Мазовецкий усами повел, а князь продолжил:

– Он пишет, король велит ему вступить в Москву и привести московитов к присяге. Чай, и твоя рота готова исполнять этот указ?

– Мои гусары, князь, уже стоят у стен Земляного города.

Мстиславский сказал угрюмо:

– Назвался груздем – полезай в кузов. Согласились на Владиславе, проглотим обиду и от отца его. А может, наставника? Чать, королевич молод и захочет жить умом Жигмунда? Передай, ротмистр, коронному: мы примем его и с ним панство вельможное, но все воинство в город не впустим, поди, не в покоренную столицу вступают.

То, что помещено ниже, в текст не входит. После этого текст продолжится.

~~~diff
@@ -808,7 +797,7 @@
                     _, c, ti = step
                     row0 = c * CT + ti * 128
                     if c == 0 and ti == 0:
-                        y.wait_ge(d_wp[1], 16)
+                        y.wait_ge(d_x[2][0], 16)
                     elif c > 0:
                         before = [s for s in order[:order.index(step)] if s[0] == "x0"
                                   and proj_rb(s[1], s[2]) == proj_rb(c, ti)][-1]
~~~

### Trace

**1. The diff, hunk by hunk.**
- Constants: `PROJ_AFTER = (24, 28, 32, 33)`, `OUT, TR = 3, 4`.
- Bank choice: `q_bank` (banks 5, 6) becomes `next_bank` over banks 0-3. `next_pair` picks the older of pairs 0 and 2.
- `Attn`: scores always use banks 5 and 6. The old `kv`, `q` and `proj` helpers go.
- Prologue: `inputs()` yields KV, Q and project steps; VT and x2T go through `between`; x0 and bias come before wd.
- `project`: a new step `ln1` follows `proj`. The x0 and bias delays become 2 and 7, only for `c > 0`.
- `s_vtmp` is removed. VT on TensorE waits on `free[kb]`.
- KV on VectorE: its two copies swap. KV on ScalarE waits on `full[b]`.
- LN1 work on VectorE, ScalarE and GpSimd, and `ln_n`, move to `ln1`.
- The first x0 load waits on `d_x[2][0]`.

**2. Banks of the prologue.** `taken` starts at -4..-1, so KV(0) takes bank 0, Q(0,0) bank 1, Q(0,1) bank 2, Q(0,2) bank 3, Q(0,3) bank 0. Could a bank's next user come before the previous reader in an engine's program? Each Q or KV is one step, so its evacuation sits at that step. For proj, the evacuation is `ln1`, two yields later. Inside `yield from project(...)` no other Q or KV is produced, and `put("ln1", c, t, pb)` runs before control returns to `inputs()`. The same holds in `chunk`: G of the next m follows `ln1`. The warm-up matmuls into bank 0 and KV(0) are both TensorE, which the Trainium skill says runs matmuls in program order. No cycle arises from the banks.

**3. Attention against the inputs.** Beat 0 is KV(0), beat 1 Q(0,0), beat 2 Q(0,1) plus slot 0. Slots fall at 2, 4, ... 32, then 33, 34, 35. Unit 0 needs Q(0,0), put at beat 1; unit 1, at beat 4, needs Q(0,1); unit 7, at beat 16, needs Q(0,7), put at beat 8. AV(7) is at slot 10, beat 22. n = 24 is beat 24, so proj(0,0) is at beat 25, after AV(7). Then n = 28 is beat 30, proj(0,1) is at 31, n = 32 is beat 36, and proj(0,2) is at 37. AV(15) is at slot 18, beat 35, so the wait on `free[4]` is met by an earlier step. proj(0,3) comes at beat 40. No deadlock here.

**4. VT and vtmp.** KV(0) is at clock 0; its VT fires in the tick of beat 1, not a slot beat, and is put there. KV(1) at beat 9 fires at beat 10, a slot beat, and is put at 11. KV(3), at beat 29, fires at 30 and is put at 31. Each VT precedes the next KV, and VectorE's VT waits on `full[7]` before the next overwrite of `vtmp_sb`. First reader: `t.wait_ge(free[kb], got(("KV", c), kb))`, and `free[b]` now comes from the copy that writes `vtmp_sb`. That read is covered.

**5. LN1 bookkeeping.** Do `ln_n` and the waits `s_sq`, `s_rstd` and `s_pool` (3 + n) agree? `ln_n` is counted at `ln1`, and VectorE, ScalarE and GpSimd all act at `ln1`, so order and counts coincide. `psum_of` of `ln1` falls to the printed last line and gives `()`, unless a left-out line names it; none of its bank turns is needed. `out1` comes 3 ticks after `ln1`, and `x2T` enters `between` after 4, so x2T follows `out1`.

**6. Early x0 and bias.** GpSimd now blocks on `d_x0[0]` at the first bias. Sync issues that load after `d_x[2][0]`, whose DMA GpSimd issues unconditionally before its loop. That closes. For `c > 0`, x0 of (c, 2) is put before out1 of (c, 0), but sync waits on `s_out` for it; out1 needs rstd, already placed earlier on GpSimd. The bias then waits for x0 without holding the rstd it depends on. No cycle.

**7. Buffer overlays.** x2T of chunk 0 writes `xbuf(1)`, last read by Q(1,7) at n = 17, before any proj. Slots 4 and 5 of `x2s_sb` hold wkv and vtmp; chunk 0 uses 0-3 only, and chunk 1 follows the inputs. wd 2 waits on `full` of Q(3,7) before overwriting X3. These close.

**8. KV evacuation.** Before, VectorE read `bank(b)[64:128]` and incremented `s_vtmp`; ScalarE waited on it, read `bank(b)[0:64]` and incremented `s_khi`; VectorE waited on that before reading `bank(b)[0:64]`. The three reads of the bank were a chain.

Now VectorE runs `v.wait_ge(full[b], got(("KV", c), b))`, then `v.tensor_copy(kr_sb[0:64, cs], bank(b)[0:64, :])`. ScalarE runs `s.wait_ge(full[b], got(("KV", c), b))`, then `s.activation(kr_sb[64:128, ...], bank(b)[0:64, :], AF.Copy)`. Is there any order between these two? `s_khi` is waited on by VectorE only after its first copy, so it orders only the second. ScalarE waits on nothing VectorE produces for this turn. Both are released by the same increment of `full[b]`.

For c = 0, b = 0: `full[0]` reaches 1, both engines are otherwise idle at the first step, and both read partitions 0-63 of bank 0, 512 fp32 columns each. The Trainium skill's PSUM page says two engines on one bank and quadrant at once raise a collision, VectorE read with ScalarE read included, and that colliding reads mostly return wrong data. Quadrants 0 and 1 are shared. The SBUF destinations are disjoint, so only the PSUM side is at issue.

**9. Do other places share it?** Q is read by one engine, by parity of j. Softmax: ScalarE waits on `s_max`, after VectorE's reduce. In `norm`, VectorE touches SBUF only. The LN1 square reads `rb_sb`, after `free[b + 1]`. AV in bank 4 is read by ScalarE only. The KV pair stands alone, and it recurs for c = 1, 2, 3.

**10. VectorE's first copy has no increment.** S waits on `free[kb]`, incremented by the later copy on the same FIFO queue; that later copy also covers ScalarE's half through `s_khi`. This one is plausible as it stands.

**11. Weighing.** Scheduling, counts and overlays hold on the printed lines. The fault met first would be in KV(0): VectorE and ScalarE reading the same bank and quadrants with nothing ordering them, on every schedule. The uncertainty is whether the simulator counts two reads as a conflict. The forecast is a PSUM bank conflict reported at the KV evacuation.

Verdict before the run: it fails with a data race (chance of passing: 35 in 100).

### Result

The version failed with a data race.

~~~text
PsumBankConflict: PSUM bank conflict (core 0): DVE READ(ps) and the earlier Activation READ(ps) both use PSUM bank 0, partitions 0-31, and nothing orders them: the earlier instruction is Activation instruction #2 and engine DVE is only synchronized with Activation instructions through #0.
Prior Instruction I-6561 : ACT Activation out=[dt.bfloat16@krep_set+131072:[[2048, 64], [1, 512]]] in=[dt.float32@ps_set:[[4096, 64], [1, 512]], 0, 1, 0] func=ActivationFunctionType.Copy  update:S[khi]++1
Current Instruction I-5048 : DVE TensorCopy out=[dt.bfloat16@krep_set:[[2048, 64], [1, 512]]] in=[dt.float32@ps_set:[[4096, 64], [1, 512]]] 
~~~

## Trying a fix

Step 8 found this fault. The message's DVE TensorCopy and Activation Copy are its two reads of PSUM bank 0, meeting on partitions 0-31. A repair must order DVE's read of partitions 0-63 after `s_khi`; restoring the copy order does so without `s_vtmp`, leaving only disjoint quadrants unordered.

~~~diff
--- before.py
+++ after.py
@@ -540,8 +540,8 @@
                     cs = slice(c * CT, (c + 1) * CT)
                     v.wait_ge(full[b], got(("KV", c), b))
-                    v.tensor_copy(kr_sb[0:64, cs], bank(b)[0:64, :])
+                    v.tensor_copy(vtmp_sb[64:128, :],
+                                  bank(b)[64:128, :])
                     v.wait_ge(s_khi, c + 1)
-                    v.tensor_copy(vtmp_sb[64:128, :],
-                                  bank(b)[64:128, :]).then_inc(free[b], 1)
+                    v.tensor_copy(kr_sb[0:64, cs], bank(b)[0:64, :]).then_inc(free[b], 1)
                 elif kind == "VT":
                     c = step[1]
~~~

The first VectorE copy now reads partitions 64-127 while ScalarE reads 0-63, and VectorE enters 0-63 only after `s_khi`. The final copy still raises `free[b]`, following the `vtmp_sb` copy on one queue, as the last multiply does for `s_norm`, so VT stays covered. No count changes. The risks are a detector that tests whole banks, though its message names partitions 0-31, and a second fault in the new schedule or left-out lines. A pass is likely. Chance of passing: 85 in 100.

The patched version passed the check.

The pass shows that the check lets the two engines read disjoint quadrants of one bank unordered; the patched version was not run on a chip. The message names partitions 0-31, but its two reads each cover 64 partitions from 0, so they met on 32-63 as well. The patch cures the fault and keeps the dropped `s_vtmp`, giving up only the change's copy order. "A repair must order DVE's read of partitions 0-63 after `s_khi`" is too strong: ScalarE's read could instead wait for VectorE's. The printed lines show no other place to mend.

Раздосадованный неудачей у Коломенского, самозванец сказал Заруцкому:

– Уж не перенести ли мне столицу в иной город? Не желают меня бояре в Кремль впустить, пусть себе поживут без царя. То-то взвоют.

В палату вошла Мнишек, услышала, о чем разговор, взглянула на Заруцкого. А тот на Марину смотрит, отвечает:

– Москва есть Москва, государь, так ли, царица?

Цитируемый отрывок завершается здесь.